Adjust campaign targeting or budgets accordingly.
Monitor campaign execution to ensure accurate spend and reach.
Maintain consistent tracking for total conversions (not just ad-attributed ones).
Allow additional time for lag effects before final analysis.

Best Practices

Avoid major changes to other marketing channels during the test period.
Consider seasonal factors and promotions that may skew results.
Document external factors that could impact results (economic events, competitor actions).
Maintain test conditions for the entire duration without premature optimizations.

5. Interpreting & Applying Results

Key Metrics for Analysis

Measured Lift: Percentage difference between test and control groups.
Statistical Significance: Confidence level (aim for 95%).
Incremental ROAS (iROAS): Revenue lift divided by additional spend.
Total Incremental Revenue: Attributed revenue beyond baseline.
Confidence Intervals: Range of estimated impact, indicating certainty.

Understanding Your Results

If measured lift is significant, the tested channel or tactic has a proven impact.
If confidence intervals are wide, results may be inconclusive (consider longer tests or more data).
If measured lift is lower than expected, reconsider assumptions about channel ROI.

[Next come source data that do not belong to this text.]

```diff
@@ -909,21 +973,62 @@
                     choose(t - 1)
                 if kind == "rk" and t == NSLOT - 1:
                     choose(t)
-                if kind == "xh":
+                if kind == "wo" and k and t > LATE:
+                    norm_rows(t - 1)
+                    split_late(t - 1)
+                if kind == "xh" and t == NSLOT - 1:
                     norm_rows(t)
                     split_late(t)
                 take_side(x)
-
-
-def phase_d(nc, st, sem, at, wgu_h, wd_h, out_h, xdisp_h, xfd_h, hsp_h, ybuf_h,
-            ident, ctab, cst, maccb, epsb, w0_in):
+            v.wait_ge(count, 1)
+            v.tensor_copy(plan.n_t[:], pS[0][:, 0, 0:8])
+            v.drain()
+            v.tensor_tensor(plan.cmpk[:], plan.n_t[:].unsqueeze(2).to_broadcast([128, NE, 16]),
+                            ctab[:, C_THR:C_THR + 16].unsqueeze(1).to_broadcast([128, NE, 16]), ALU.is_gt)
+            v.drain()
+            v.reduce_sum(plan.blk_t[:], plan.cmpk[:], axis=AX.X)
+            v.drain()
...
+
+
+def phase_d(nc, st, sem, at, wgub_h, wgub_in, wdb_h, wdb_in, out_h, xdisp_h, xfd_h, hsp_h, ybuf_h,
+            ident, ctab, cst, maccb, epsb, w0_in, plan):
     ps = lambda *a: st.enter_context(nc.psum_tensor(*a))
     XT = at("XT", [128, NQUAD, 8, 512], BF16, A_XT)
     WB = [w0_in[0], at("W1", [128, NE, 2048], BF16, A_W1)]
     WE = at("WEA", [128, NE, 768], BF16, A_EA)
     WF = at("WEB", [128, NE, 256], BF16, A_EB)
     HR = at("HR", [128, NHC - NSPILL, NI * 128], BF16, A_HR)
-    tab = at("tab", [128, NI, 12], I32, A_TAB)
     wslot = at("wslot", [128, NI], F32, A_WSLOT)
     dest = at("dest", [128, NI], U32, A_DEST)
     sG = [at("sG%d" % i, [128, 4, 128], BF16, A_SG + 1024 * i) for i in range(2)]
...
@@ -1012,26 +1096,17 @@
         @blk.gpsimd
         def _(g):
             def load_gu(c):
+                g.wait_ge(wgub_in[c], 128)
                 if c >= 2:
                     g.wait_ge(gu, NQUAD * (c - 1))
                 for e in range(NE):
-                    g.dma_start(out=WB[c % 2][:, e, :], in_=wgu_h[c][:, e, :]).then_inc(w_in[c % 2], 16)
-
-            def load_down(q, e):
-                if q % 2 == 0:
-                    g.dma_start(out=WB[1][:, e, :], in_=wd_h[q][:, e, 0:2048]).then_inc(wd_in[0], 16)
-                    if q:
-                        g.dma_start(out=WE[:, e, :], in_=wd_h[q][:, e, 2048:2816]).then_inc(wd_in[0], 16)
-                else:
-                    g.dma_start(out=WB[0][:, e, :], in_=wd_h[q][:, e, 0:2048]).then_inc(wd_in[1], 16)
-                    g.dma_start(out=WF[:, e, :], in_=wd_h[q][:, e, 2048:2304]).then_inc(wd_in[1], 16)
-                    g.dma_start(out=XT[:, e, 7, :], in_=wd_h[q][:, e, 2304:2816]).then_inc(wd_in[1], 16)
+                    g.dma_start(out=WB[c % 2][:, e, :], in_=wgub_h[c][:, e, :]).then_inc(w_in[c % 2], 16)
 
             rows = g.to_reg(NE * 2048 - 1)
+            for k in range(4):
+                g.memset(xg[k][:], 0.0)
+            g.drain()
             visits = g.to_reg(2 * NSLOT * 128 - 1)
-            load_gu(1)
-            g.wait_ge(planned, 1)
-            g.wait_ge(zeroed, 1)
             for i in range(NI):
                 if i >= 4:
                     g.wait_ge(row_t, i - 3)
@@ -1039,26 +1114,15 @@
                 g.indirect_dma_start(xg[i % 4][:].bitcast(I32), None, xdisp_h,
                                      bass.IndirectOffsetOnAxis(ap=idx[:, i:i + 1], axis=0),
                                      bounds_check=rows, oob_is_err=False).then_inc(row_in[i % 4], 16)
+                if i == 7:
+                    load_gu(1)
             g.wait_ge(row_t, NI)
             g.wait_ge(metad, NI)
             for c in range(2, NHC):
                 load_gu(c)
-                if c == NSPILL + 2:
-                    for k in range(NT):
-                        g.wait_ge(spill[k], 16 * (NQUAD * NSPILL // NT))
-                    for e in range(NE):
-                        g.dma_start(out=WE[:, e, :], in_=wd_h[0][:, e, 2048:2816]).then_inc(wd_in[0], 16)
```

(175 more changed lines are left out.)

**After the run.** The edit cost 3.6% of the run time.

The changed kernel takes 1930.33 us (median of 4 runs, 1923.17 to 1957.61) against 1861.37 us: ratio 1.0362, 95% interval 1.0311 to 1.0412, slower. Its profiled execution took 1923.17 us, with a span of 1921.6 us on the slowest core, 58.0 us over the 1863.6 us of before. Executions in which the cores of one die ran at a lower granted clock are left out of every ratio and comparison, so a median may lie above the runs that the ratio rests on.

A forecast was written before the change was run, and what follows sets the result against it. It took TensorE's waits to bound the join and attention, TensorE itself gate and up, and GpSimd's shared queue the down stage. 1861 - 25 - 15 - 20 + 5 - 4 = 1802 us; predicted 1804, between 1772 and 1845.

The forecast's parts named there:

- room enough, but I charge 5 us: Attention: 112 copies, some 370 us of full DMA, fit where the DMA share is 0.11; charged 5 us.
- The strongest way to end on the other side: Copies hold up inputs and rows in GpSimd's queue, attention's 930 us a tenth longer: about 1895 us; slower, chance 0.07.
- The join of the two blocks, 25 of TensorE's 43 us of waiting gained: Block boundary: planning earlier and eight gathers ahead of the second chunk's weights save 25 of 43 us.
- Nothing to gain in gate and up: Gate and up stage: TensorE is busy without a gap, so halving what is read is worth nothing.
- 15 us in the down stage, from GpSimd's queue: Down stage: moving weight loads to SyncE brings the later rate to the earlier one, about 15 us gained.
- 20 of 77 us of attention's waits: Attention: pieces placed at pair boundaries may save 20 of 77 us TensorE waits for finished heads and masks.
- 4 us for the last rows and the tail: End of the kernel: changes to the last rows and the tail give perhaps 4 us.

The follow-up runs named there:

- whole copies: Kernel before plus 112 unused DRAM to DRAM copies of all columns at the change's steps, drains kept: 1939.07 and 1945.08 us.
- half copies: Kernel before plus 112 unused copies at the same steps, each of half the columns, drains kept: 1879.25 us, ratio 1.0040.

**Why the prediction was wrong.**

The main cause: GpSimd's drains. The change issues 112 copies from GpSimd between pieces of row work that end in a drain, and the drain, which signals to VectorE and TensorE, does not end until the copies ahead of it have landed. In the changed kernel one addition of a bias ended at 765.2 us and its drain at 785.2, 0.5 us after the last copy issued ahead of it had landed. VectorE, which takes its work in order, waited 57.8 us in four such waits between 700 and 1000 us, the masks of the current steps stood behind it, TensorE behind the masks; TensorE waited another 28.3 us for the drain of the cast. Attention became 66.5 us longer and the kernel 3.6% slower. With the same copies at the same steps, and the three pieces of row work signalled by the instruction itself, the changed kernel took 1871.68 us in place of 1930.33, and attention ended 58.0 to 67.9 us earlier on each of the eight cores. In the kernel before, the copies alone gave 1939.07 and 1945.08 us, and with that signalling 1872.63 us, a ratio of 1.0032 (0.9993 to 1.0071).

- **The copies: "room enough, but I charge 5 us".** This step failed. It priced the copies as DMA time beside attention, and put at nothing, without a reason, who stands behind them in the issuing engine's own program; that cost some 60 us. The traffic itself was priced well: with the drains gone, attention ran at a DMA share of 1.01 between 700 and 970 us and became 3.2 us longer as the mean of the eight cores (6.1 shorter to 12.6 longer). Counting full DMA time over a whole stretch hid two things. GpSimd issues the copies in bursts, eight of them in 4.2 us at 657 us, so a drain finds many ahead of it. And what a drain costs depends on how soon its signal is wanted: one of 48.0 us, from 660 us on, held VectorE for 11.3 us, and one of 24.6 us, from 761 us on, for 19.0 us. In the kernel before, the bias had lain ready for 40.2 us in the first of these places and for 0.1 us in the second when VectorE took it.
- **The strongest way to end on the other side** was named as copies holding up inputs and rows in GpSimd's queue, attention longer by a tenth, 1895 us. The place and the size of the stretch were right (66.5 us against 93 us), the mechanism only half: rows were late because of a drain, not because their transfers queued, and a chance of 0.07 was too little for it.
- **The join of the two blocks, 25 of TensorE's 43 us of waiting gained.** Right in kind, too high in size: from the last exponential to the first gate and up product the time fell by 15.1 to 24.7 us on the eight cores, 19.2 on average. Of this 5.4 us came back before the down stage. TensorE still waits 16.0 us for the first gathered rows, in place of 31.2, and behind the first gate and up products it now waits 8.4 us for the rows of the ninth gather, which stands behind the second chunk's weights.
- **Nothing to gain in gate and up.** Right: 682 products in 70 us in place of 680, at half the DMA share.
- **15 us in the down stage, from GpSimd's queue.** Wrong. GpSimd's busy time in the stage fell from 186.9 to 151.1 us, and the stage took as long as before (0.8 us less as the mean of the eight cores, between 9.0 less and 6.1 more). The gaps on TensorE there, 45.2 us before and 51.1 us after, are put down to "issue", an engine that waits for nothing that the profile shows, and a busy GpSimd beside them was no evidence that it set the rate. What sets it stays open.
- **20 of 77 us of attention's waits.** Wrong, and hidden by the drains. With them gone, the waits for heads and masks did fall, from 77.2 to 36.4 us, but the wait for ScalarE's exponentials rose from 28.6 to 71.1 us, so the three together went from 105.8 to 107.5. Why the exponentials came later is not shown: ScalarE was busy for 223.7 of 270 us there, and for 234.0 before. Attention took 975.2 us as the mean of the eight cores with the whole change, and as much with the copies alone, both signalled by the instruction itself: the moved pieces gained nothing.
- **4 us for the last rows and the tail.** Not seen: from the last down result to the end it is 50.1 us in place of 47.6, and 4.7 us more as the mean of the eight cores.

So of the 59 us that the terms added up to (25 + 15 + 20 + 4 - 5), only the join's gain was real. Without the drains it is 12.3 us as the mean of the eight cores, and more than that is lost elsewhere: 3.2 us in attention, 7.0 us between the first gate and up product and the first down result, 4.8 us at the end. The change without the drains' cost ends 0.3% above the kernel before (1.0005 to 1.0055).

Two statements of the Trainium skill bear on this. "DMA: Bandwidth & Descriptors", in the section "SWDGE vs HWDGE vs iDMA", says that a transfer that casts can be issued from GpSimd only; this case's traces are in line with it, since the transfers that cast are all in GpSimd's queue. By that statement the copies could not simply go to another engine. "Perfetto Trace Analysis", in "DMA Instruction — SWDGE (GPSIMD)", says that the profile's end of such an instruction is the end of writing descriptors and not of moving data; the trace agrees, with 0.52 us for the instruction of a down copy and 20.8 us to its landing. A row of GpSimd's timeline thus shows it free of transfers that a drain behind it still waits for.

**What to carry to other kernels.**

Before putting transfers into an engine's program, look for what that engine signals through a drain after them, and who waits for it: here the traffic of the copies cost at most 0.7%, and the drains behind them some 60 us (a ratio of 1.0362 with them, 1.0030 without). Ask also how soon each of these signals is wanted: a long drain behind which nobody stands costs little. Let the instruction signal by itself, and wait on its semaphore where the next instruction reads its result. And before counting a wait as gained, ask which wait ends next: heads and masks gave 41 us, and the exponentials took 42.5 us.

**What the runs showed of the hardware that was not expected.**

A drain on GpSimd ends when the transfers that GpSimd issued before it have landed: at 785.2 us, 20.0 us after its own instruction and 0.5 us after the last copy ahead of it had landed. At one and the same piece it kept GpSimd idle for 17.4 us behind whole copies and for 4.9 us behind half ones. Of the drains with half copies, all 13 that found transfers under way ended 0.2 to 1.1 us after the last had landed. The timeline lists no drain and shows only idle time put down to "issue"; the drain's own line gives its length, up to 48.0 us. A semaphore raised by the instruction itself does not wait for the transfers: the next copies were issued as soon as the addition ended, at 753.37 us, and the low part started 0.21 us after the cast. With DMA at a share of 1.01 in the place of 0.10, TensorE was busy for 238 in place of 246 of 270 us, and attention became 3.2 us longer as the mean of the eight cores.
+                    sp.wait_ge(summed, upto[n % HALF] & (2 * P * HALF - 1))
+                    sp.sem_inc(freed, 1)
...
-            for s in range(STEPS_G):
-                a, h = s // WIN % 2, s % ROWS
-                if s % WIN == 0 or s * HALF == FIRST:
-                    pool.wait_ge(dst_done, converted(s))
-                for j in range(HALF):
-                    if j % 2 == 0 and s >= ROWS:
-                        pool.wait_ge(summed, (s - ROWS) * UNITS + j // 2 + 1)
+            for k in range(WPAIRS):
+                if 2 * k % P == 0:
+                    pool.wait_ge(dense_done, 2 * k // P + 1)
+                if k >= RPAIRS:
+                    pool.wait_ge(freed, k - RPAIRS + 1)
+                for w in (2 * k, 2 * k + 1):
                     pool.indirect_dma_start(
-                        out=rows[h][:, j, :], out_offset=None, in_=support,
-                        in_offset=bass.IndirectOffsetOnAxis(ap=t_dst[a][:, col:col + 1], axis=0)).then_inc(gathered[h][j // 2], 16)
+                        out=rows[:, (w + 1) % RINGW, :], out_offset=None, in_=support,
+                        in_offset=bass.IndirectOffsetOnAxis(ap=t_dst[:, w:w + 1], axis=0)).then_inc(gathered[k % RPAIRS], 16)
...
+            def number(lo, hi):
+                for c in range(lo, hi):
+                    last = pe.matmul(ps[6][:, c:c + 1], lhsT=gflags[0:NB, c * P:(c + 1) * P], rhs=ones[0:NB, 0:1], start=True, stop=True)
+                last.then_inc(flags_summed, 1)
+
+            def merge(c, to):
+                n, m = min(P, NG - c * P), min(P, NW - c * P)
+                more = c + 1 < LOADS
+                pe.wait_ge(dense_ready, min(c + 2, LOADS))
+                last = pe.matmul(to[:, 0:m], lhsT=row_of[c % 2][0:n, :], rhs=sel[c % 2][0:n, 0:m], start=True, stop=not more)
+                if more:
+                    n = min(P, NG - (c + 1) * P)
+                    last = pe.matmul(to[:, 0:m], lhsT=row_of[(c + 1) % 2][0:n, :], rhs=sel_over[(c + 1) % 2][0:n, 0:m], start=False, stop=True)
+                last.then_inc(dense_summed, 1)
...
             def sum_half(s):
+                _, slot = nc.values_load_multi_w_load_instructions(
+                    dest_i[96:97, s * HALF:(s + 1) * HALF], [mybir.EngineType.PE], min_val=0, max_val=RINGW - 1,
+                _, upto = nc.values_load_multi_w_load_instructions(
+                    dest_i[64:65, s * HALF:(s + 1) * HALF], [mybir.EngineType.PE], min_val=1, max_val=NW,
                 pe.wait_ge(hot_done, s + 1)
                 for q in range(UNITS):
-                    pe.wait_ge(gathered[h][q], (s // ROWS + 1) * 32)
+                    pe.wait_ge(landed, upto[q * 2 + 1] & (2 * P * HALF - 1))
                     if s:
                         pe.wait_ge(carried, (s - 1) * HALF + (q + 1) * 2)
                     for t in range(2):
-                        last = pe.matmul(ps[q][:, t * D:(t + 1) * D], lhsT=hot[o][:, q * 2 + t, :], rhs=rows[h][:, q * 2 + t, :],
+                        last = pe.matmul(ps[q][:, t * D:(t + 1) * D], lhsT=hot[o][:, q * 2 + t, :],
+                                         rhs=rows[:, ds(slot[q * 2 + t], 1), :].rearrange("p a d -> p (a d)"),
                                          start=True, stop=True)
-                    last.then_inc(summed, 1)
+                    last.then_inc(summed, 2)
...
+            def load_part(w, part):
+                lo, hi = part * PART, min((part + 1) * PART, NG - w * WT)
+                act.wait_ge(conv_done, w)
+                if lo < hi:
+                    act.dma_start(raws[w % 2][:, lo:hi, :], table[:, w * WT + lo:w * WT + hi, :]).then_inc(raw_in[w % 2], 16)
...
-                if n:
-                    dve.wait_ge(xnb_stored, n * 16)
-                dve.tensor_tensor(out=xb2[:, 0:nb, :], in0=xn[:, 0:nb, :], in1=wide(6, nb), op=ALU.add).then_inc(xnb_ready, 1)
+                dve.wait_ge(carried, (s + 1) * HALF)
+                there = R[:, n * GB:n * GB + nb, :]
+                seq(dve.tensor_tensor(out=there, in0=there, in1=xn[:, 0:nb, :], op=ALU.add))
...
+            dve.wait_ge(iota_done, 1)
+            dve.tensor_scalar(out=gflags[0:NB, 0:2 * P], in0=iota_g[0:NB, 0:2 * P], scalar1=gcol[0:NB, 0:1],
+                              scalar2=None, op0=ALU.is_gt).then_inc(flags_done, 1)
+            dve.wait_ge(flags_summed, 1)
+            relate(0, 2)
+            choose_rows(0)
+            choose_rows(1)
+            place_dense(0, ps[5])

Using Results for Model Calibration

Input findings into Cassandra’s Calibration Panel.
Adjust channel ROI assumptions based on experimental results.
Re-run MMM models with updated priors to refine future predictions.
Use results to refine budget allocation and optimization strategies.

6. Common Pitfalls & How to Avoid Them

Pitfall	Solution
Test/control groups are imbalanced	Use algorithmic matching based on historical performance.
External factors influence results	Document and adjust for promotions, economic changes, etc.
Sample size is too small	Expand the number of test locations or extend test duration.
Measuring too soon	Consider delayed effects, especially for brand campaigns.
Platform-reported data is misleading	Compare results with total business outcomes (not just platform attribution).

7. Summary & Next Steps

Use geo-experiments or conversion lift studies to measure true incremental impact.
Ensure strong test-control matching to eliminate bias.
Interpret results carefully, considering confidence intervals and statistical significance.
Use results to calibrate Cassandra models and refine future budget allocation.
Avoid common pitfalls like small sample sizes, external disruptions, and incorrect attribution.